▶ [SUPPLIED ENTRIES]:
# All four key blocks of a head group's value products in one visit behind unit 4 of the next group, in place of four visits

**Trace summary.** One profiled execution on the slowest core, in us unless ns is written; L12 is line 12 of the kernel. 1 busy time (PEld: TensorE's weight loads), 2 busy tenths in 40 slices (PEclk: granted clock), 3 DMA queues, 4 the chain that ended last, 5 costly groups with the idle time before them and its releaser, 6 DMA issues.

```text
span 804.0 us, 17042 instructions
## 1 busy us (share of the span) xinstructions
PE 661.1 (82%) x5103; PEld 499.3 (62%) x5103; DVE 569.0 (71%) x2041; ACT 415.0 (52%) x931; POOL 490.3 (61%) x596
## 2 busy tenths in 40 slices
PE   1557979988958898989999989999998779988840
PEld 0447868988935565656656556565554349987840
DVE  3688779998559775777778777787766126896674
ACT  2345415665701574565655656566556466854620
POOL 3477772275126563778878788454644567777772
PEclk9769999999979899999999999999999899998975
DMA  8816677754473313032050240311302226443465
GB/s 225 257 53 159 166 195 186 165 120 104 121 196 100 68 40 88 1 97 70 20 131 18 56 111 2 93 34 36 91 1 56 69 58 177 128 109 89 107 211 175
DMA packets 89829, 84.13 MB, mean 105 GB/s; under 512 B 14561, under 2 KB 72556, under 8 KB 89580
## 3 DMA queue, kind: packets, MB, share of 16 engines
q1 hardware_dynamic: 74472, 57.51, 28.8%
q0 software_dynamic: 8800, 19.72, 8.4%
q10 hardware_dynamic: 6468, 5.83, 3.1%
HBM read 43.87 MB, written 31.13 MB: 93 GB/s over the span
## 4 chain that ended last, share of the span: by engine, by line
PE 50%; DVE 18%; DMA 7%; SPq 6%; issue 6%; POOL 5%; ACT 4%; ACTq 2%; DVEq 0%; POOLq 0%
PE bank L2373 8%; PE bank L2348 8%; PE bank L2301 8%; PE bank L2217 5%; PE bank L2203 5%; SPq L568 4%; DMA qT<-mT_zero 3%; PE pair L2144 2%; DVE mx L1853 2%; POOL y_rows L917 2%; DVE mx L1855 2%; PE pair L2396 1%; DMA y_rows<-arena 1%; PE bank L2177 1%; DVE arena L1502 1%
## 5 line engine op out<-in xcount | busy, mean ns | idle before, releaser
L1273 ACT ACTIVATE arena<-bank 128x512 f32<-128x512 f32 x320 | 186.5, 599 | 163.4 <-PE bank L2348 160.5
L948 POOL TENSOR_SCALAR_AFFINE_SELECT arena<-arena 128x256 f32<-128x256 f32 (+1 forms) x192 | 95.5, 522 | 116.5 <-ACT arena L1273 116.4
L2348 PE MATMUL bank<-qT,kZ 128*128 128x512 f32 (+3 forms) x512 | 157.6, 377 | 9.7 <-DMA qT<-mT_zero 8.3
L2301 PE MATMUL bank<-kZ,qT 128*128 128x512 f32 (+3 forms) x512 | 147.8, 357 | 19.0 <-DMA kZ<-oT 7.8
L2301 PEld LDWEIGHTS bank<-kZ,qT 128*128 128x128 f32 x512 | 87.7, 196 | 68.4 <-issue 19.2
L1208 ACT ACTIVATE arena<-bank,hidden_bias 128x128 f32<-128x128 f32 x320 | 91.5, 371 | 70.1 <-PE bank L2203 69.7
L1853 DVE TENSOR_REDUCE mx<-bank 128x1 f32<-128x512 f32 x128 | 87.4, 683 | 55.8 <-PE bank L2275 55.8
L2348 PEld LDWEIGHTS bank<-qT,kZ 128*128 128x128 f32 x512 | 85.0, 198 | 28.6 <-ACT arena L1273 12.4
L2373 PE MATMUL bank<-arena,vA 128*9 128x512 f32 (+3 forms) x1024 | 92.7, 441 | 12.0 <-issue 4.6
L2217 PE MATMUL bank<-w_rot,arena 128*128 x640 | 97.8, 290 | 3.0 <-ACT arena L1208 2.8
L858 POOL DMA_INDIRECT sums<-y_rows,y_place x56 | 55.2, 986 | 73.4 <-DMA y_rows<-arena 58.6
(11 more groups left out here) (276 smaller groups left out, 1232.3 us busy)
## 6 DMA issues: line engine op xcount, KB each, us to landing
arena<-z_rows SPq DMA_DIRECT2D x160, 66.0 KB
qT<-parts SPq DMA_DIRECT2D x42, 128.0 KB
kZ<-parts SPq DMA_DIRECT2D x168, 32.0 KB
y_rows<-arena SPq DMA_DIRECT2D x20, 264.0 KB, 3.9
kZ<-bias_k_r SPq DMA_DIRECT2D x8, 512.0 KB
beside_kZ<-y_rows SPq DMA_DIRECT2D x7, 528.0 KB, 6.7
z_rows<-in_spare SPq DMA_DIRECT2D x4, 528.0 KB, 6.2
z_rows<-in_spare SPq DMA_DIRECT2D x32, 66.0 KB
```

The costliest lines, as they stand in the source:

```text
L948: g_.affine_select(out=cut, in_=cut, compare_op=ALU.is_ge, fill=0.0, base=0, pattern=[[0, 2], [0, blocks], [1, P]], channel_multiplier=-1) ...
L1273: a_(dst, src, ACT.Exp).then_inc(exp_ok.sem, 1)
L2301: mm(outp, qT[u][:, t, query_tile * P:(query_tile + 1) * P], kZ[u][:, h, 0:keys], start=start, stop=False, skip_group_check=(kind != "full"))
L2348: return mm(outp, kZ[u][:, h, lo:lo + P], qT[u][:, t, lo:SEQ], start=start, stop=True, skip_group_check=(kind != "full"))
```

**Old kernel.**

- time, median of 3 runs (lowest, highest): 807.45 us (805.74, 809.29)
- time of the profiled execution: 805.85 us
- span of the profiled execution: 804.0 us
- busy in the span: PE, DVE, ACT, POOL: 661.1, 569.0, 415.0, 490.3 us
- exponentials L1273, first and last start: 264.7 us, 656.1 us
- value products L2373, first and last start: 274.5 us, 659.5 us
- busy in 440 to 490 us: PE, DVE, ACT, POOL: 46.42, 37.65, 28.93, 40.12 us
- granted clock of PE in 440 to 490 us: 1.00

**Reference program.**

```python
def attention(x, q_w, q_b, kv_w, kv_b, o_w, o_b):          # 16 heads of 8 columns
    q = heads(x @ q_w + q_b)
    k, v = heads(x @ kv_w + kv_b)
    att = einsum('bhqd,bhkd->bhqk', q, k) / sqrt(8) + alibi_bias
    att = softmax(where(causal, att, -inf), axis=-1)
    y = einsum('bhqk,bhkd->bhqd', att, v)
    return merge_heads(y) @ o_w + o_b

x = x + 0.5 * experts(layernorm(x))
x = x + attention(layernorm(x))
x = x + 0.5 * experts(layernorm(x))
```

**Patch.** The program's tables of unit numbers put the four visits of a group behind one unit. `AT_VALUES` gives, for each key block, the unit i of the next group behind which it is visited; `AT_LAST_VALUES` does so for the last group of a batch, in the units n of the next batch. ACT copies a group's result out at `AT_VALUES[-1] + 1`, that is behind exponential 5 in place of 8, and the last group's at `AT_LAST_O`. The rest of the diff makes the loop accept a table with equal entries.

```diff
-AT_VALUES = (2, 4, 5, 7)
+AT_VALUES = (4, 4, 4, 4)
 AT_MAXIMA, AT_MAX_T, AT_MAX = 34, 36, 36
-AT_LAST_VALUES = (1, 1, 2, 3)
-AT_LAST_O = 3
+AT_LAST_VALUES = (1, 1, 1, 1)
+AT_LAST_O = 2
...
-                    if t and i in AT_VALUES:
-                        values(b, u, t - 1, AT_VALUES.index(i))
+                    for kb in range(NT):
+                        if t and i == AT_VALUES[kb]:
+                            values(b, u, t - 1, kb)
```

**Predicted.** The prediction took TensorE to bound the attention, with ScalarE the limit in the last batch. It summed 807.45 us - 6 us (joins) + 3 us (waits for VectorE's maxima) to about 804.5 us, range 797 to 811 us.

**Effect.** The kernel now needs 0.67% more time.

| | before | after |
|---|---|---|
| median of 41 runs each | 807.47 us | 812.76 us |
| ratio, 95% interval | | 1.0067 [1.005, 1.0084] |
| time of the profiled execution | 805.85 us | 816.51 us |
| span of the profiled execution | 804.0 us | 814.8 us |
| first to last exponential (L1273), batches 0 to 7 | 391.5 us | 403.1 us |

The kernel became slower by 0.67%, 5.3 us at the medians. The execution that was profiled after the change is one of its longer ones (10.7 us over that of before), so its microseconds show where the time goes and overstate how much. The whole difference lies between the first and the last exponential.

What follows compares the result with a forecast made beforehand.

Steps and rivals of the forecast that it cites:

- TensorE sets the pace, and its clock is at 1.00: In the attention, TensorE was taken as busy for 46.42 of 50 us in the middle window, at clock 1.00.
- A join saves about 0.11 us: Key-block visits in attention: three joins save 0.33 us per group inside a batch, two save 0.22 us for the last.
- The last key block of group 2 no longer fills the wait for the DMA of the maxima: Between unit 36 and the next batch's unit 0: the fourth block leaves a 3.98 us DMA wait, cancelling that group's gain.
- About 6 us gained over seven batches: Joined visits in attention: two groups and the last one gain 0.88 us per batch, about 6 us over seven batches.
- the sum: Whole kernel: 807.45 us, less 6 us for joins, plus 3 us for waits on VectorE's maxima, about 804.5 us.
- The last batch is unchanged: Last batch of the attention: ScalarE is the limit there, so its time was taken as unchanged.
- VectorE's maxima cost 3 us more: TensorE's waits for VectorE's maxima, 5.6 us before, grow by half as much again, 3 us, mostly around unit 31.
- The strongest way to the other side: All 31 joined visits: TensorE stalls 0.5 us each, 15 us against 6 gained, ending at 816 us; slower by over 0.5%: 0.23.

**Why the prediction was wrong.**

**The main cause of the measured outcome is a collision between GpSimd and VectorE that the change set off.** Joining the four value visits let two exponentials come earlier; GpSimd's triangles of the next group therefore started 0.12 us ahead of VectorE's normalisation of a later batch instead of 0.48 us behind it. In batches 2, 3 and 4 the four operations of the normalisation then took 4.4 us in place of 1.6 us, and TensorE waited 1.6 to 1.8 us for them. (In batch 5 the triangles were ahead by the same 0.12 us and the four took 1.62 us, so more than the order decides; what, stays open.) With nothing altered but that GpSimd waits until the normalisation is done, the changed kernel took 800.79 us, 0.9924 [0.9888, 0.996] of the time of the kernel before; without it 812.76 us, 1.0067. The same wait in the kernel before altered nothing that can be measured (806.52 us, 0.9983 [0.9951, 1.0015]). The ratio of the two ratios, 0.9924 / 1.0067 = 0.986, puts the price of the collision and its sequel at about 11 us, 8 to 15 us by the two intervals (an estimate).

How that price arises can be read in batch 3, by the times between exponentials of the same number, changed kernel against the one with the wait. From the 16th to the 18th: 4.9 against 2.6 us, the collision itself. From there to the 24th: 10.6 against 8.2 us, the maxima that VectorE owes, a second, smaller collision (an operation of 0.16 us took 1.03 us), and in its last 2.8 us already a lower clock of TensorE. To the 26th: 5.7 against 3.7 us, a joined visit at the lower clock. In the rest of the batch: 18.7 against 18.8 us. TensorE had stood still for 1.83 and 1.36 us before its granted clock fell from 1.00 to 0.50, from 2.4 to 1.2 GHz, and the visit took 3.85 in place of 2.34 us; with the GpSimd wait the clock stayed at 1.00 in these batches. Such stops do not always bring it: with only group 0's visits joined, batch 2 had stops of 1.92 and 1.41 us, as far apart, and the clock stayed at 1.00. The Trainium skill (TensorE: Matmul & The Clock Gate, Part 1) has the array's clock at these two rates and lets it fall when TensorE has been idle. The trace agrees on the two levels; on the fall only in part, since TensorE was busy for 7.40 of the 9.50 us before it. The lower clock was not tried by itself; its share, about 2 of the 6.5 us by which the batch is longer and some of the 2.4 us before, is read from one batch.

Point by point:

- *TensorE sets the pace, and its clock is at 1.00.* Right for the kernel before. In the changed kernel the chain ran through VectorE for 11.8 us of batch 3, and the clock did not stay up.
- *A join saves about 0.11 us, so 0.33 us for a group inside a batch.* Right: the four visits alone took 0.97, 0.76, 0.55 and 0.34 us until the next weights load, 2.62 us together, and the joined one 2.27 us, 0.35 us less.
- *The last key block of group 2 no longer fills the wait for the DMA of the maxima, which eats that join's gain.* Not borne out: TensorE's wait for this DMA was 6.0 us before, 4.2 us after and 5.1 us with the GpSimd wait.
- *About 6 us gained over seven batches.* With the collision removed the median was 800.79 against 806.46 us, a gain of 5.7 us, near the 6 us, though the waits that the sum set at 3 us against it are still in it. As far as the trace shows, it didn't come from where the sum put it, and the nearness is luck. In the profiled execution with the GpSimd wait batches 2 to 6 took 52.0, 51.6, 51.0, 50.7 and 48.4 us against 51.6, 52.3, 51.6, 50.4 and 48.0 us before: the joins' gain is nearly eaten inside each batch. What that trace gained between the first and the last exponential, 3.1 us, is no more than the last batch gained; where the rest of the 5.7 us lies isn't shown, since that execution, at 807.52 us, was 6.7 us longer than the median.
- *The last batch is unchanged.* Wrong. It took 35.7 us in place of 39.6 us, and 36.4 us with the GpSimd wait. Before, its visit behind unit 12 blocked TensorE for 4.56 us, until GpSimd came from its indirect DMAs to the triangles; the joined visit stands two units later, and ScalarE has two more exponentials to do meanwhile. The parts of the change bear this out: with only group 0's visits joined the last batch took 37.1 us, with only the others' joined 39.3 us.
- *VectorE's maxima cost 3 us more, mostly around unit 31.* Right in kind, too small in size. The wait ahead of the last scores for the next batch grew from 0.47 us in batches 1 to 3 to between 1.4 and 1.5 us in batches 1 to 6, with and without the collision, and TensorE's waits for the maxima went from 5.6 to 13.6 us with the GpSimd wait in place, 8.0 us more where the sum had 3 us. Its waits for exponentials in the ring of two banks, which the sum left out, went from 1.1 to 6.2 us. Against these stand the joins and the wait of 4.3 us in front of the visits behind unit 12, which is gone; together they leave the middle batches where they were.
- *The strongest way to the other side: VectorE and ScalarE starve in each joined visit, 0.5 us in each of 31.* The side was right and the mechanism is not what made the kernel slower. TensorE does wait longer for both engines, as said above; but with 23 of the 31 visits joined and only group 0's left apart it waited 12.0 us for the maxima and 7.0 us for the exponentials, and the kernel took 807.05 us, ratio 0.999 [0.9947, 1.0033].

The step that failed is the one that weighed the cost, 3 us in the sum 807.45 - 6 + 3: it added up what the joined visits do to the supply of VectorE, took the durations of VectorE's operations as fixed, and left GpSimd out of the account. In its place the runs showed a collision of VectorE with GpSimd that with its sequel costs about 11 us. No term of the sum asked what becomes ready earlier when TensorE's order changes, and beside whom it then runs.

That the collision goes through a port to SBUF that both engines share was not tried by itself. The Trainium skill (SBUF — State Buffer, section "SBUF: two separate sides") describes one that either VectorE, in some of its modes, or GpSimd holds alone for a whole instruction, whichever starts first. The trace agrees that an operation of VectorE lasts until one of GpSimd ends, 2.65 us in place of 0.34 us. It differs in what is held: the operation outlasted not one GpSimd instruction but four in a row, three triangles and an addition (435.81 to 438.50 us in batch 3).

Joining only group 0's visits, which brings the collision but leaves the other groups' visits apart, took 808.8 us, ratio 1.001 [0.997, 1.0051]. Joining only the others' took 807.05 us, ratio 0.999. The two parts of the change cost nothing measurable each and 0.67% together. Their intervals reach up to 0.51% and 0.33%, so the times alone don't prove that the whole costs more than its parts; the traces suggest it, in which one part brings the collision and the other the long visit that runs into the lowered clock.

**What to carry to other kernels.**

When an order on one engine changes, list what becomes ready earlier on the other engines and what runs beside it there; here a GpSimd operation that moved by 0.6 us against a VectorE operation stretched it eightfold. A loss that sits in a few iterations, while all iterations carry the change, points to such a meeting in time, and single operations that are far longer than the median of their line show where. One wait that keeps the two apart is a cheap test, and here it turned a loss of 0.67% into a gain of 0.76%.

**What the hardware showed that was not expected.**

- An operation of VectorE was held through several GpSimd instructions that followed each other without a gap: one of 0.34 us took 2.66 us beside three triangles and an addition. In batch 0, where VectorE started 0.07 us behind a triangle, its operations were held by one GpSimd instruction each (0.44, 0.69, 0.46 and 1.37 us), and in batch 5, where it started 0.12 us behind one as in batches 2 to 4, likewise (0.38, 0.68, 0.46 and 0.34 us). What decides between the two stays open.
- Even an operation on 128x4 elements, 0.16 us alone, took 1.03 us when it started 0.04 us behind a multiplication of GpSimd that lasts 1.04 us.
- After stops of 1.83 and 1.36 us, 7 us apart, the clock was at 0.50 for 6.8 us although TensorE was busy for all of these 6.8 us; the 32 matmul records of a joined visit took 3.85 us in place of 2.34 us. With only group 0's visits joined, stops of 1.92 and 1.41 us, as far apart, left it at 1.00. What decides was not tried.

▶ [INSTRUCTIONS FOR THE TASK]: Find the line with "to other kernels.**" in the entries above. Retype it and each line after it, exactly, through the line with "was not expected.**", and stop there.

▶ [EXERCISE ANSWER]:
**What to carry to other kernels.**

When an order on one engine changes, list what becomes ready earlier on the other engines and what runs beside it there; here a GpSimd operation that moved by 0.6 us against a VectorE operation stretched it eightfold. A loss that sits in a few iterations, while all iterations carry the change, points to such a meeting in time, and single operations that are far longer than the median of their line show where. One wait that keeps the two apart is a cheap test, and here it turned a loss of 0.67% into a gain of 0.76%.

**What the hardware showed that was not expected.**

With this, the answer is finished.